Rheumatoid Arthritis
The elevated level of cf DNA was discovered in Rheumatoid arthritis patients and whole-genome shotgun sequencing showed SFcfDNAs in RA are enriched with specific CMR sequences, which are hypomethylated (Dong et al., 2020). Therefore, neutralizing cfDNA may be a potential treatment for Rheumatoid arthritis. In a recent study, the researchers prepared a self-assembly PLGA-block-PDMA block copolymer, PLGA-b-PDMA463, and they discovered that it could neutralize cfDNA derived from RA patients and inhibit nucleic acid-mediated activation of primary synovial fluid monocytes and fibroblast-like synoviocytes by restraining the activation of TLR9 (Figure 5). After intravenous injecting PLGA-b-PDMA463 into a CpG-induced mouse model or collagen-induced arthritis rat model (CIA model), successful prevention of RA symptoms, which was evaluated by inflammation, swelling, and deformities of the paws, was achieved and it might be attributed to capacity to scavenge cfDNA and a more favorable biodistribution (Liang H. et al, 2018). With the intent to boost the binding affinity and avoid potential systemic toxicities of PDMA-based cationic nanoparticles (cNPs), the same team tuned the proportion of PLGA and PDMA and introduced poly (ethylene glycol) (PEG) segments to the cNPs’ PDMA shell. The introduction of PEG segments translated into a lower DNA binding efficacy while preserving the ability to hamper joint inflammation. Moreover, due to a greater accumulation and longer retention at the inflamed joints, new NPs were allowed for a lower frequency of administration (Wu JJ. et al, 2020). And another cationic nanoparticle, PCL-g-PAMAM, was also developed to inhibit synovial inflammation and relieve joint inflammation and damage in the CIA mouse model (Peng et al., 2019). Moreover, differences in surface groups of cationic nanomaterials could change their DNA scavenging ability and anti-inflammatory effect in RA, which may be related to different adsorption of opsonin protein. Hydroxylated nanoparticles could prolong the retention in joints and enhance anti-inflammatory effects (Liu. et al., 2021).
FIGURE 5. Mechanism of applied cationic nanoparticles to scavenge cfDNA or immunocomplex and thereby prevent the activation of immune cells, down-regulation the expression of cytokines, and alleviate the symptoms of RA (Reprint from Reference (Liang H. et al, 2018)).
Autoimmune Skin Diseases
It’s has been reported that a significantly elevated level of cfDNA in psoriasis patients (Beranek et al., 2017).
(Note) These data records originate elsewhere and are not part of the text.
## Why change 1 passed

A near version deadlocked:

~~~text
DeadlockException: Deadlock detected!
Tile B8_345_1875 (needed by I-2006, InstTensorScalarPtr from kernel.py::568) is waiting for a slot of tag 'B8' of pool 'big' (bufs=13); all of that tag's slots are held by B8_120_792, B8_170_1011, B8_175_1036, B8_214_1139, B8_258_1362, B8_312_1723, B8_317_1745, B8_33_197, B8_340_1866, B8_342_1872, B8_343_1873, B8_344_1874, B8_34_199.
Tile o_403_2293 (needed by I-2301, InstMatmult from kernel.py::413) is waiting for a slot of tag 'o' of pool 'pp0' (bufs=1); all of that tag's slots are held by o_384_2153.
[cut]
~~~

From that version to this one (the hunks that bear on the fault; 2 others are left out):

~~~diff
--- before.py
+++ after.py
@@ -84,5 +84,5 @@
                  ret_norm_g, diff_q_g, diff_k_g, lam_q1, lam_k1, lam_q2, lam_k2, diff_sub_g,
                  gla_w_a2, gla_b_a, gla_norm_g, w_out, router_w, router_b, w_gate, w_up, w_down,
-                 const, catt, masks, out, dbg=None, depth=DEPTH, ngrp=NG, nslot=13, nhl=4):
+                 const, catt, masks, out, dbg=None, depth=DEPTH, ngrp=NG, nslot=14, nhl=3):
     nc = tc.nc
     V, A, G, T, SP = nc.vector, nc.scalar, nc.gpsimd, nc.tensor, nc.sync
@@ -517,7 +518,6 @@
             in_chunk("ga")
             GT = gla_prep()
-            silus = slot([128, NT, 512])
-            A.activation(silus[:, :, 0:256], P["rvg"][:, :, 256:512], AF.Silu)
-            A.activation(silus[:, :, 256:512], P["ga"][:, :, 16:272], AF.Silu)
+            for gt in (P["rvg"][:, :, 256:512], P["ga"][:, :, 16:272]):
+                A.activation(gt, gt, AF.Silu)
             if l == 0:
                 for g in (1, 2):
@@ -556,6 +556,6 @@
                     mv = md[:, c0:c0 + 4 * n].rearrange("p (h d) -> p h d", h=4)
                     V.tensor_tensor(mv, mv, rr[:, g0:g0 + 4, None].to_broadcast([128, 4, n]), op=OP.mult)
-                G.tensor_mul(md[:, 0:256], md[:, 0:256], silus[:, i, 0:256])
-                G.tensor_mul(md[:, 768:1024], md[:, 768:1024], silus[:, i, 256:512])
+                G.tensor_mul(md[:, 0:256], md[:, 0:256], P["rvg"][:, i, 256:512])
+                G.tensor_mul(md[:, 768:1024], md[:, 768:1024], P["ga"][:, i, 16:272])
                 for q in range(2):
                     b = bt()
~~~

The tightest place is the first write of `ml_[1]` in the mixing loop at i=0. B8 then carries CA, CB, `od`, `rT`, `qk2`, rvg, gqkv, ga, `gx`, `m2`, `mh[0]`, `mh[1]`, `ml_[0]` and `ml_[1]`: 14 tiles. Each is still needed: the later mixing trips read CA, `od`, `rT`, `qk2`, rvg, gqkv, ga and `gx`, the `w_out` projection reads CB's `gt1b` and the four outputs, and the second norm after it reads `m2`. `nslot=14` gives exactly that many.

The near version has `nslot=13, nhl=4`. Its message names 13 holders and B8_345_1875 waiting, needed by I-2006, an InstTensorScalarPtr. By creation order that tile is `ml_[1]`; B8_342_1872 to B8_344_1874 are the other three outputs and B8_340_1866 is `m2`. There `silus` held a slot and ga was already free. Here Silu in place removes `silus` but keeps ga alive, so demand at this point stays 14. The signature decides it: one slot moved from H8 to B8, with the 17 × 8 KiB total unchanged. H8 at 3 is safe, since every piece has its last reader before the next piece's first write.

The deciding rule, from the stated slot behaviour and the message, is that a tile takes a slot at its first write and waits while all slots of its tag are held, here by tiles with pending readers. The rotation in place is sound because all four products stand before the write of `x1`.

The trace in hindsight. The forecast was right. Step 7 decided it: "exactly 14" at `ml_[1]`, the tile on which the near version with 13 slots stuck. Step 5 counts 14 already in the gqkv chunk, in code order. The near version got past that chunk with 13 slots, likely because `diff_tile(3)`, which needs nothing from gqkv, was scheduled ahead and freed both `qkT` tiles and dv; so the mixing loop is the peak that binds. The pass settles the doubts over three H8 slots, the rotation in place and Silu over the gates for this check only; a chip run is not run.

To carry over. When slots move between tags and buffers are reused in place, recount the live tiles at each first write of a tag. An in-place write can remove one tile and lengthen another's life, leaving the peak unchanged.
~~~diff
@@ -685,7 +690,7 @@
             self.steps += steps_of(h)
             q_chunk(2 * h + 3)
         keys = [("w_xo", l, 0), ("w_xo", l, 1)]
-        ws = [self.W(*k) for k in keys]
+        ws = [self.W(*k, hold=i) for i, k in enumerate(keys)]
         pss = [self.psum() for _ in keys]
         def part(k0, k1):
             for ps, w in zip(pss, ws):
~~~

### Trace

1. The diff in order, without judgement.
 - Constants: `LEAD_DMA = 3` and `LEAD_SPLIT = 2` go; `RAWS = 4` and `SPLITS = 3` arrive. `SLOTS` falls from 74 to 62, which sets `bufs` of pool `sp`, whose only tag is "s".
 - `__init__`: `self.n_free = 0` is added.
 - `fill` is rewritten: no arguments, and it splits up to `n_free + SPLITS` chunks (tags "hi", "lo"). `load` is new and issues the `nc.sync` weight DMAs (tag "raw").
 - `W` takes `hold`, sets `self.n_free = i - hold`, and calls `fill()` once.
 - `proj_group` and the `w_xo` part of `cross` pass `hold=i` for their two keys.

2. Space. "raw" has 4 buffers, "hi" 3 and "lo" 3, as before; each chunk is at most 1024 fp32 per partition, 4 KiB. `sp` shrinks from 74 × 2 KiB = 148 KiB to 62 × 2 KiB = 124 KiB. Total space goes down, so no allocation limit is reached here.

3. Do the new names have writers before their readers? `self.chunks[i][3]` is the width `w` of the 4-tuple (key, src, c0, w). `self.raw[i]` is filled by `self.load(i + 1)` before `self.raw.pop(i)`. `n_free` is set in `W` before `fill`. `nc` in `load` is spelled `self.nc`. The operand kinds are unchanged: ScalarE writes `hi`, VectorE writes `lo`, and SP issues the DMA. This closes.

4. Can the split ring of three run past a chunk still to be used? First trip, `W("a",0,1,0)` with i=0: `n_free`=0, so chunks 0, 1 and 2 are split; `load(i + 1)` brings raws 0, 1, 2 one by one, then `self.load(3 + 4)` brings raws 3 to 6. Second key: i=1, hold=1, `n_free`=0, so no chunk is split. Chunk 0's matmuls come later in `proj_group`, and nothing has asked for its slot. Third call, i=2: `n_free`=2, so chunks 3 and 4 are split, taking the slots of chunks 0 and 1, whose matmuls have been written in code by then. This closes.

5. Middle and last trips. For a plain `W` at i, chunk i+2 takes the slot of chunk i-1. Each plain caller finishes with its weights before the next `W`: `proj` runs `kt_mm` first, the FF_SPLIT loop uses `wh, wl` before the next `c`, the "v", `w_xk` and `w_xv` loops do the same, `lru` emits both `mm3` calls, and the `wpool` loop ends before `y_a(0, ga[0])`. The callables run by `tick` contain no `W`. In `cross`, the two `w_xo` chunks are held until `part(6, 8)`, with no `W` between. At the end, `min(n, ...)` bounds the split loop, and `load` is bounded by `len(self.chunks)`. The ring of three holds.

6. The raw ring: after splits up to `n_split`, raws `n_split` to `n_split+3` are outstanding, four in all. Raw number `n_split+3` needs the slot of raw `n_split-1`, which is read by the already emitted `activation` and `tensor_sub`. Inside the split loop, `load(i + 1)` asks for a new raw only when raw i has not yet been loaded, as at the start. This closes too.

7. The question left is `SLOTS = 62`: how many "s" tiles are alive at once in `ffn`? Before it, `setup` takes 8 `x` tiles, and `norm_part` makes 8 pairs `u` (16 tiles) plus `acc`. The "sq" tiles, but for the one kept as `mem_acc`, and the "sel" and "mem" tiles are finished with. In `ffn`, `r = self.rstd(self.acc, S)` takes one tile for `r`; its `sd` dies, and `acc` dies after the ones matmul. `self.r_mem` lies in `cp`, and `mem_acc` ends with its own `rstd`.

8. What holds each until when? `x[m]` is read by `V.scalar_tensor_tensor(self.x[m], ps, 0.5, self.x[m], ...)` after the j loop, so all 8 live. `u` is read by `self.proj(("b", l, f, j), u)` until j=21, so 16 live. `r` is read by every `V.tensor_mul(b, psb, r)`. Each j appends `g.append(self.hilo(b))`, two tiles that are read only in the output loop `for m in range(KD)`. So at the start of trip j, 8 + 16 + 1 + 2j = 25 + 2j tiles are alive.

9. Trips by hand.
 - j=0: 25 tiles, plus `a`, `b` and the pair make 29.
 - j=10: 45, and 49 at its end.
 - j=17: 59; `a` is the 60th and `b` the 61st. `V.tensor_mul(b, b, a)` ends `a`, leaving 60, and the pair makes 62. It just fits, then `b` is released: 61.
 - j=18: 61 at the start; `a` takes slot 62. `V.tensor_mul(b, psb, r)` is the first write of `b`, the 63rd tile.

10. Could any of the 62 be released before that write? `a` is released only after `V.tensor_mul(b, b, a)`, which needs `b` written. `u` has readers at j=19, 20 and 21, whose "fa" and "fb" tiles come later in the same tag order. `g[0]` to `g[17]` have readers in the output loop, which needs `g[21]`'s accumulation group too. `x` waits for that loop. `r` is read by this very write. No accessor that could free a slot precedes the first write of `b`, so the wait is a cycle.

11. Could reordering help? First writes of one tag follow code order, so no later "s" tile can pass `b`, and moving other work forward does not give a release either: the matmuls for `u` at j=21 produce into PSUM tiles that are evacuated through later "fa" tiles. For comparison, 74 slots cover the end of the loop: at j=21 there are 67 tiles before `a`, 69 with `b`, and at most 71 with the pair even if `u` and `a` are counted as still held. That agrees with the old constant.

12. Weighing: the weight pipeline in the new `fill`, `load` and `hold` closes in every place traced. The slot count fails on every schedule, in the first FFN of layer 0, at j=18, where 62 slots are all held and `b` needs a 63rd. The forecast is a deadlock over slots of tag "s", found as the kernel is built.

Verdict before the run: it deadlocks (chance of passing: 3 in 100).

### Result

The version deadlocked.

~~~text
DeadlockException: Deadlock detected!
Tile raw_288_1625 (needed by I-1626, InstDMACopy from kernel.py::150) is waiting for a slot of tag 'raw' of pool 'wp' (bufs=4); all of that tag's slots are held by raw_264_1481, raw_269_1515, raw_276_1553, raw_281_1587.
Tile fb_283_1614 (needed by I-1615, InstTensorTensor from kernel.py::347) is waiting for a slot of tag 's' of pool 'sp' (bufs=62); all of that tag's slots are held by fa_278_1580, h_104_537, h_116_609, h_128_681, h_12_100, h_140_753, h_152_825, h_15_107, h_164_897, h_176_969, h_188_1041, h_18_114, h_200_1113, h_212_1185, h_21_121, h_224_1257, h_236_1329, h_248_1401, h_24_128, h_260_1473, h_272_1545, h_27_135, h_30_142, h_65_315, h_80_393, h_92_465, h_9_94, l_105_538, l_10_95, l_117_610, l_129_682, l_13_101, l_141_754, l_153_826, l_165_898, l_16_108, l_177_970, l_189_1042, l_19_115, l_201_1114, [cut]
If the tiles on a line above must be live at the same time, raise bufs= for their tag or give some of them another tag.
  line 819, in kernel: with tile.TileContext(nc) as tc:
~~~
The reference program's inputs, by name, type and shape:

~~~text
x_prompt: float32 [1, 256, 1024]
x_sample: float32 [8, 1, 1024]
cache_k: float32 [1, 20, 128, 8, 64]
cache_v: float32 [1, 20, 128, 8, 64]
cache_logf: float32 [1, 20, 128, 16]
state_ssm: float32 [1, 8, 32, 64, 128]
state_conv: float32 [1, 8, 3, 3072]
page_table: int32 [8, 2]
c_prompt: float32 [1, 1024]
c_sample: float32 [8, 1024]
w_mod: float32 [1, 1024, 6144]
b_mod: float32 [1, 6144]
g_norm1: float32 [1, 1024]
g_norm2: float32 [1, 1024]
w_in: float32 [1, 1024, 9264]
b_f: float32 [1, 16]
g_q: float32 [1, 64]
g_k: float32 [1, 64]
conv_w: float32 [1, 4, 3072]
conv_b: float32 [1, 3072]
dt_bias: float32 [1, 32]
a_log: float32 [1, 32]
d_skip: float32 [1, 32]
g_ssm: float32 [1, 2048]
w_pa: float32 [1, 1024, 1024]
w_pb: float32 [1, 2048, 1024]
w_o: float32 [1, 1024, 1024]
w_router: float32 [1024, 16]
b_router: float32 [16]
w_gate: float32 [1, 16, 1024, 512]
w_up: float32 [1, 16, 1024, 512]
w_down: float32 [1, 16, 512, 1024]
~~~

Topical administration of PLGA-b-PDMA on psoriasiform skin of an IMQ-induced mouse model could alleviate psoriatic symptoms by efficiently competing for DNA from the DNA-LL37 immunocomplex and suppressing DNA-LL37-induced cell activation. Consistent with this result, the application of PLGA-b-PDMA in a cynomolgus monkey model relieved the symptoms of psoriasis (Liang et al., 2020) (Figure 6). A series of cationic materials, poly (2-(dimethylamino) ethyl methacrylate) grafted hairy silica particles (cSPs), with different PDMA lengths and different particle sizes had been studied. These cationic materials also had the ability to scavenge cfDNA and effectively inhibited psoriatic skin inflammation and inflammatory cytokines secretion. In addition, they showed that different particle sizes and the ratio of PDMA affect DNA binding affinity, which was related to anti-inflammatory effects and the ability to enter the dermis (Yan et al., 2021).
FIGURE 6. Mechanism of topical administration of PLGA-b-PDMA on psoriasiform skin in both mouse model and cynomolgus monkey model by competing for DNA from the DNA-LL37 immunocomplex and suppressing DNA-LL37-induced cell activation (Reprint from Reference (Liang et al., 2020)).
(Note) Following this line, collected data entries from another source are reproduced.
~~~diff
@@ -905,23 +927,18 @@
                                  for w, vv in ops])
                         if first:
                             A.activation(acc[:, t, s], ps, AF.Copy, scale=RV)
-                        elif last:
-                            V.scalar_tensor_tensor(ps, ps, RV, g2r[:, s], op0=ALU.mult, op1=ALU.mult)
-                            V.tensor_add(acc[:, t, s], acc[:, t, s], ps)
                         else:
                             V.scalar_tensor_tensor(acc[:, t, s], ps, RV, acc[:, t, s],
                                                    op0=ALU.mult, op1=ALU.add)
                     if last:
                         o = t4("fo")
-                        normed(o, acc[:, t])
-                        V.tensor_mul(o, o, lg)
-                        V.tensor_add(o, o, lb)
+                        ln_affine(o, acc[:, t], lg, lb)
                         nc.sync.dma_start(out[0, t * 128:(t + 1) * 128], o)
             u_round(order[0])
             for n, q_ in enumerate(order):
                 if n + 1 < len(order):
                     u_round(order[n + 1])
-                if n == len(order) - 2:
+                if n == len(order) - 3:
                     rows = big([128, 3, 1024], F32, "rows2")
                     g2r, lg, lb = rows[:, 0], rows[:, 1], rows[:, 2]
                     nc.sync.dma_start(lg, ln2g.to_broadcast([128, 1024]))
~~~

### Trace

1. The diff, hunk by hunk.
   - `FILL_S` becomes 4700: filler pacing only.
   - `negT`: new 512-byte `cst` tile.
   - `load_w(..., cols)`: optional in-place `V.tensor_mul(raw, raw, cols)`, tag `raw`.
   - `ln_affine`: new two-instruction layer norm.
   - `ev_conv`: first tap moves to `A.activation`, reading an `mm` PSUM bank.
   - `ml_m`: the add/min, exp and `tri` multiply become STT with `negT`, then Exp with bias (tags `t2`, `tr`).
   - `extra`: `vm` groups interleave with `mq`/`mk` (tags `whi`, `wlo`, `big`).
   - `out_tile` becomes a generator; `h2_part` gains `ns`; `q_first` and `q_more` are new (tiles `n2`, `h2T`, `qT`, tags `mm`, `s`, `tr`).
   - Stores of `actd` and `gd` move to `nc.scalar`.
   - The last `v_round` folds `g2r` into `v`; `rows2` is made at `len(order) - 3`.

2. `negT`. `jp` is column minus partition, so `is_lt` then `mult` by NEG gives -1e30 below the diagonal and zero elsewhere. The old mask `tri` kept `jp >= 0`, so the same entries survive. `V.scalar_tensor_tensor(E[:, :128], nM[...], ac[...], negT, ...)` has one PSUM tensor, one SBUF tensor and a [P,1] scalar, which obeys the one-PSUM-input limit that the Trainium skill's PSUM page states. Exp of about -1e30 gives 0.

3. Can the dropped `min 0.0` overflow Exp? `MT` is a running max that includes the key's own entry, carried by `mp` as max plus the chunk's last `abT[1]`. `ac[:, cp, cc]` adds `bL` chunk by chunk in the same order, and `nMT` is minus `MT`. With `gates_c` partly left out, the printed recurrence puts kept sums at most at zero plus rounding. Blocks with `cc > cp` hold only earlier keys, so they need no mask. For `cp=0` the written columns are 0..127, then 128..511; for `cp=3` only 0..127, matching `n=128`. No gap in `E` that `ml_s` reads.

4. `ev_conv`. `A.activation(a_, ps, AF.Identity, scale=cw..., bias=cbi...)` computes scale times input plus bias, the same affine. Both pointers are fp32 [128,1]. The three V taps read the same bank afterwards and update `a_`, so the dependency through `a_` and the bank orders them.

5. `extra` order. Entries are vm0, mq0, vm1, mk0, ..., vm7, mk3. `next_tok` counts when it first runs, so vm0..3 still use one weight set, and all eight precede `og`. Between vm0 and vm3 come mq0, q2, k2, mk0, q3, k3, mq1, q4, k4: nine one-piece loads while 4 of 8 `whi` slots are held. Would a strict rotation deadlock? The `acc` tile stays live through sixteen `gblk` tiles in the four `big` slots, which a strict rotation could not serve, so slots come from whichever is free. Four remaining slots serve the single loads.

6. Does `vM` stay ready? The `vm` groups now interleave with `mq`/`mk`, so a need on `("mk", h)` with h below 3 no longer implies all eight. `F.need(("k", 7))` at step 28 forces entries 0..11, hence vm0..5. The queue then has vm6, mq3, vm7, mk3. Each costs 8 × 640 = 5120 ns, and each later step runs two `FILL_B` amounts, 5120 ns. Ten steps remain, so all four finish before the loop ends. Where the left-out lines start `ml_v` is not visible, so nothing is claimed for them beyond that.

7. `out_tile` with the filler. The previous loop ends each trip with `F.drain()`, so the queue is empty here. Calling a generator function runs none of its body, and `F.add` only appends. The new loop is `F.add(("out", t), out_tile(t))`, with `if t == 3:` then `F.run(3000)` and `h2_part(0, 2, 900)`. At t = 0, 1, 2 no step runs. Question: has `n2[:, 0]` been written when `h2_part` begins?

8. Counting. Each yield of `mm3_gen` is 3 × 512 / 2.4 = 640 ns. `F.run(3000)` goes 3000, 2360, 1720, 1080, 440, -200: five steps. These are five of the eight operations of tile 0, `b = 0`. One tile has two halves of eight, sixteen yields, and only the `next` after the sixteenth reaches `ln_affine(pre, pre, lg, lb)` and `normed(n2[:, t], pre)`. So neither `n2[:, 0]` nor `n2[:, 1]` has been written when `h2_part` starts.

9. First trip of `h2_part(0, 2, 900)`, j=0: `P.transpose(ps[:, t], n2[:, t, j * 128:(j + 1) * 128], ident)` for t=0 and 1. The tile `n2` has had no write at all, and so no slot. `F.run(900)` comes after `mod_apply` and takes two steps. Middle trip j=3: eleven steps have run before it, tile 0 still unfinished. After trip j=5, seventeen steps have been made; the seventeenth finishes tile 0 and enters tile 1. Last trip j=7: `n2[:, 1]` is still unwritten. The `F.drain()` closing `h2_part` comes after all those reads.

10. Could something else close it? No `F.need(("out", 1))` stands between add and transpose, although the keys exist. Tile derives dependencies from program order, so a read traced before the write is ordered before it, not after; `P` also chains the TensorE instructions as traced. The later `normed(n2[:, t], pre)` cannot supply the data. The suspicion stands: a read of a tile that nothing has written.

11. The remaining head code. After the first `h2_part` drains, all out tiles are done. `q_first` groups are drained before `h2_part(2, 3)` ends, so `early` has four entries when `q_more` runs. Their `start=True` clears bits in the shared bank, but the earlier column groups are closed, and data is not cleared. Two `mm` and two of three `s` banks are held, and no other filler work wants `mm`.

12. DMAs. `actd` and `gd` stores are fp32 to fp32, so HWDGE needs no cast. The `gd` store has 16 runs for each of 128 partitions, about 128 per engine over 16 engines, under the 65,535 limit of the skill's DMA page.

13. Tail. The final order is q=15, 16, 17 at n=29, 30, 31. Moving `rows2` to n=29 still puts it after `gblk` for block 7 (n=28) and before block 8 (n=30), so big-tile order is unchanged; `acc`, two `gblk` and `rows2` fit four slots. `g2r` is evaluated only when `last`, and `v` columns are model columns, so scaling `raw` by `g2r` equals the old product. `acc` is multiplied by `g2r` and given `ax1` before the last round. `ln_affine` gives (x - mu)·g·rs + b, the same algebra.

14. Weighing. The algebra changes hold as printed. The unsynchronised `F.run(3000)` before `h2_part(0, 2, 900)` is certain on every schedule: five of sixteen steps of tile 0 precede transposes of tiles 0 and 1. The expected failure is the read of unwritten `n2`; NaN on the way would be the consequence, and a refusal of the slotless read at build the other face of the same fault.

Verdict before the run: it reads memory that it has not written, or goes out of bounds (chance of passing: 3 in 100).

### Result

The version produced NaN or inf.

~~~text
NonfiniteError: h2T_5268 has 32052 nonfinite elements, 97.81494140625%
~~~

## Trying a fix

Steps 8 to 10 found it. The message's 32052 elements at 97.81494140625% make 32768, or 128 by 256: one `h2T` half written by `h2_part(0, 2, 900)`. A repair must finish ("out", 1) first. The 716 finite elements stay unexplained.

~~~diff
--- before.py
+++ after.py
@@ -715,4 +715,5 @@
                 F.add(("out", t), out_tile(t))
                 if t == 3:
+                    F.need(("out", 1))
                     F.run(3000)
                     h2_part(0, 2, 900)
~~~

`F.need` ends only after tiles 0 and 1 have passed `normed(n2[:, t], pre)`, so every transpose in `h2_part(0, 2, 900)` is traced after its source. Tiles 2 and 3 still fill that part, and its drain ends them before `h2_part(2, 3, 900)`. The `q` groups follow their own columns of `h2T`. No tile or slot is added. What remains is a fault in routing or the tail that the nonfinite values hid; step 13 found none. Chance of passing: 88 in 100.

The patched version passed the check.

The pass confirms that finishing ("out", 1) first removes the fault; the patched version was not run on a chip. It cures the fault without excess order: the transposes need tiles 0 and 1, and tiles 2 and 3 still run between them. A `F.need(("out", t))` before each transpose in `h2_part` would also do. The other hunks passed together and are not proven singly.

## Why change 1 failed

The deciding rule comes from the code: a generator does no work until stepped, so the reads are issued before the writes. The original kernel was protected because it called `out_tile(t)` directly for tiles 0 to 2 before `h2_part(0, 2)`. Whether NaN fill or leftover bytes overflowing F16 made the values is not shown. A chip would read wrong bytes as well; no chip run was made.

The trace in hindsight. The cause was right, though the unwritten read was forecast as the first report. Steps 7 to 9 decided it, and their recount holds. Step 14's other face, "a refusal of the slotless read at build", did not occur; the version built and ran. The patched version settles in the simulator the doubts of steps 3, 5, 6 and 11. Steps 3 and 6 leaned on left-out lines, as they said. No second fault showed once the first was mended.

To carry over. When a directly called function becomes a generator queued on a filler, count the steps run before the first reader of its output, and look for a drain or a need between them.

Challenge of Cationic Nanomaterials
The appearance of cationic nanomaterials gives a novel direction in the treatment of disease, which is closely linked to the broad range of properties they offer. However, the safety profiles of cationic nanomaterials have been a critical concern in therapeutic researches (Wu LP. et al, 2020).
Toxicity
Cytotoxicity, immune-related toxicity, and systemic toxicity are the main barriers to the application of cationic nanomaterials. The application of cationic nanomaterials was restricted due to toxicity such as cell necrosis, inflammatory toxicity, pulmonary toxicity, leukopenia, and thrombocytopenia (Liang X. et al, 2018).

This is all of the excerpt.